Toward a novel stent retriever: design, optimization and experimental validation.

Acute ischemic stroke remains a leading cause of global disability and mortality. While mechanical thrombectomy with stent retrievers has improved outcomes through rapid reperfusion, the main limitation is the lack of conformability in tortuous and bifurcated arteries, thus reducing the thrombus retention efficacy in such complex vascular anatomies. This study introduces a novel self-expandable stent retriever design featuring a segmented closed-cell structure with bridging elements, designed to enhance both radial force and flexibility.

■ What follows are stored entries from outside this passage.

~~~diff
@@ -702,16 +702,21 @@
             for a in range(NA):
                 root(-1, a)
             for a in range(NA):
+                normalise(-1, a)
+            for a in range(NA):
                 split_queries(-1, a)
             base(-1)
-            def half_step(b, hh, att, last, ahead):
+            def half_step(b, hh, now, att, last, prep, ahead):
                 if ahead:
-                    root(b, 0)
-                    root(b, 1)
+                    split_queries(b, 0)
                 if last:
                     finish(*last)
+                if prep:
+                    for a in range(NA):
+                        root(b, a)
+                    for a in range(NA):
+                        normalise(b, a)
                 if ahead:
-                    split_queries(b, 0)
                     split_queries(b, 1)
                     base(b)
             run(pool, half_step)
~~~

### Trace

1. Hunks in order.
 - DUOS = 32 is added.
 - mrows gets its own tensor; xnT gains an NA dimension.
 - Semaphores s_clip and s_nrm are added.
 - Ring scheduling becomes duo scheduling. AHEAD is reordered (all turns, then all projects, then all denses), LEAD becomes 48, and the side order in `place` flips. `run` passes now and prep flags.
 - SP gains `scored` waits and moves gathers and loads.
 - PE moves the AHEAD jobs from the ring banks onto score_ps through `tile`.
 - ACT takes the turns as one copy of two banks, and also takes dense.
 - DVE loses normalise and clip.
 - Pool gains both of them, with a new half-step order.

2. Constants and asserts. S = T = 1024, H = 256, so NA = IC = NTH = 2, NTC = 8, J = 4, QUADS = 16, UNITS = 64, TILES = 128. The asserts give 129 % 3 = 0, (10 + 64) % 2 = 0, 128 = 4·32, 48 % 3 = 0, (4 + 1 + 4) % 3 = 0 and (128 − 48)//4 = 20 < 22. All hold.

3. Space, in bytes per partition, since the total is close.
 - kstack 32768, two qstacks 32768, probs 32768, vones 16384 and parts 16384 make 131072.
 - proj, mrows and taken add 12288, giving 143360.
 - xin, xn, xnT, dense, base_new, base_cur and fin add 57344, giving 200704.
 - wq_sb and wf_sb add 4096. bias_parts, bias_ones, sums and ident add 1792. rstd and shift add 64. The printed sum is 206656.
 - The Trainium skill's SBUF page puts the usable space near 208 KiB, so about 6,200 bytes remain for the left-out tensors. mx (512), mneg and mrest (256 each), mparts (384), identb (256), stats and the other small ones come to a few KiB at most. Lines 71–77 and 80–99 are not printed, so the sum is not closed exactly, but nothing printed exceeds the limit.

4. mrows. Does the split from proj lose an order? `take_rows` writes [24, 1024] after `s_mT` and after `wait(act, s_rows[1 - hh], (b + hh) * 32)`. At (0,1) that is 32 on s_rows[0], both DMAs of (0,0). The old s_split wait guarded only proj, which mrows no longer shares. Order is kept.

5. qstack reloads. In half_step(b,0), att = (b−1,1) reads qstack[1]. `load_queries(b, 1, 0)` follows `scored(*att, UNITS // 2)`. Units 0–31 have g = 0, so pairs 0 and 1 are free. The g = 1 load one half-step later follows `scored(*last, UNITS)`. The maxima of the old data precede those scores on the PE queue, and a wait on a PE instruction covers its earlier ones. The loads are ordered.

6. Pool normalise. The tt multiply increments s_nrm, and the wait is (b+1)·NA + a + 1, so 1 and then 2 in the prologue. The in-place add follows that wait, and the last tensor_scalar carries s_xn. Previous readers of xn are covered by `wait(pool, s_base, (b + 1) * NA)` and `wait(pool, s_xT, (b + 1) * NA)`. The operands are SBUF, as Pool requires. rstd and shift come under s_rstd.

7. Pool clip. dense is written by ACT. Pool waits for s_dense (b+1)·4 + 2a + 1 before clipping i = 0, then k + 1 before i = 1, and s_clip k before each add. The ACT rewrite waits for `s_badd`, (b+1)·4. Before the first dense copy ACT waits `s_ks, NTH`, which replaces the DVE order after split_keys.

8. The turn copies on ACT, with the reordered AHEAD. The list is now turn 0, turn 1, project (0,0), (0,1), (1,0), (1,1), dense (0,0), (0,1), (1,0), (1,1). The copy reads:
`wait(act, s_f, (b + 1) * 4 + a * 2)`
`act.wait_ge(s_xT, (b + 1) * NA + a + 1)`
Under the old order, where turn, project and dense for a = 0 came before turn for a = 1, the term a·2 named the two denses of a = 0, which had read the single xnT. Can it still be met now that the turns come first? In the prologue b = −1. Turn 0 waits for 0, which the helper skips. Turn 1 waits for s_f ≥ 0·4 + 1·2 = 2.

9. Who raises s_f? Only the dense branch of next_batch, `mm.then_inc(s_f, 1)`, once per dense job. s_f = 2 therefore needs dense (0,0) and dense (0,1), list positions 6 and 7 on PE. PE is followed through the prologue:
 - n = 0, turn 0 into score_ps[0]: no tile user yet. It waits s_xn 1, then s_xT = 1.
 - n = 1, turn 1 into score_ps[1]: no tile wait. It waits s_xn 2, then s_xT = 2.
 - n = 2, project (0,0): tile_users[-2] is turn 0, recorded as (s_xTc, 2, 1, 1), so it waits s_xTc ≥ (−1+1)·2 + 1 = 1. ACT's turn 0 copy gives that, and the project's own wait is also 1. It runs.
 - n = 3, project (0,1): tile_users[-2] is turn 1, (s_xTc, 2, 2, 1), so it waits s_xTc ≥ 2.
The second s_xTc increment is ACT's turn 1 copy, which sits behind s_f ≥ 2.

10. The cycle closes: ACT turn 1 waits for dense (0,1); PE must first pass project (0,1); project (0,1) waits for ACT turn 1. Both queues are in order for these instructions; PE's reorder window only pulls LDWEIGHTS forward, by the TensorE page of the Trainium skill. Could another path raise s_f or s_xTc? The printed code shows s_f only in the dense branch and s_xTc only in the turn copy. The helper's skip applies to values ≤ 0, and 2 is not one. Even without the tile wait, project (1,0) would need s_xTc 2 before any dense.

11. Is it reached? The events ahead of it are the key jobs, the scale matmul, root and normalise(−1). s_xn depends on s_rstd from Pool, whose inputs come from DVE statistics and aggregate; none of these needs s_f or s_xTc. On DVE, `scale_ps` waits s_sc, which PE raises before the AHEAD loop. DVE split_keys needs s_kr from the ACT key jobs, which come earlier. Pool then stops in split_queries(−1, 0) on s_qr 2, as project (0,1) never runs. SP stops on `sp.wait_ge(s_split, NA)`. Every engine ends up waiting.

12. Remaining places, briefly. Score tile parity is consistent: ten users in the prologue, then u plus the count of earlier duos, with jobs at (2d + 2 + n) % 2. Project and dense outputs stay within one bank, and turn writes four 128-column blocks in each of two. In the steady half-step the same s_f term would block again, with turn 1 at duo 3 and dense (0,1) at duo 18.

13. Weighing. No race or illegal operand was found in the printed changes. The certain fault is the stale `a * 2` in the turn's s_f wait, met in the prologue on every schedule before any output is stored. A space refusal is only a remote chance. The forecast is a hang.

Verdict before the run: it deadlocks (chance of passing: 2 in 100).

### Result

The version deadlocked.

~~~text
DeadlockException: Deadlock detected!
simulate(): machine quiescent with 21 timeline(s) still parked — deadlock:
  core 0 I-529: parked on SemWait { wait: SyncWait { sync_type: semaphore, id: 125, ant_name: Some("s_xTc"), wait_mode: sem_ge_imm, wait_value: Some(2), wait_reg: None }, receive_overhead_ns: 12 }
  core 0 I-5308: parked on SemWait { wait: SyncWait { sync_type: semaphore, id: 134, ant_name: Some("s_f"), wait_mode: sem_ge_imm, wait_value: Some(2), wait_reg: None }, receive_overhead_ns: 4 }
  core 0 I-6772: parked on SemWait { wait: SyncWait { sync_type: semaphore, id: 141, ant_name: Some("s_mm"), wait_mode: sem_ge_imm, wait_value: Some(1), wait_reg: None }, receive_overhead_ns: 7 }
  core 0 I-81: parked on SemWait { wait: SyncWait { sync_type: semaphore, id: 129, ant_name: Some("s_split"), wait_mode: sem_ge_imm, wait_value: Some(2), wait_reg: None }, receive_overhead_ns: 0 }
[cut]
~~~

Finite element analysis evaluated mechanical performance under different loading configurations, aiming at assessing a few key biomechanical parameters such as maximum principal strain and radial force. Then, a multi-objective optimization was performed to increase the device radial force while maintaining low strains. Compared to commercial devices, the optimized stent demonstrated a 18.2% lower bending moment and maintained cross-sectional geometry more effectively under deformation, indicating improved flexibility and shape preservation during navigation in tortuous vessels. Preliminary proof-of-concept in vitro thrombectomy experiments demonstrated effective engagement with mechanically stiff thrombi in different realistic scenarios, such as in stenotic and curved vessel models. While retrieval in bifurcated models still presents some challenges, the results suggest that the proposed design offers a promising balance between flexibility and radial strength, potentially improving thrombectomy outcomes in complex vascular environments.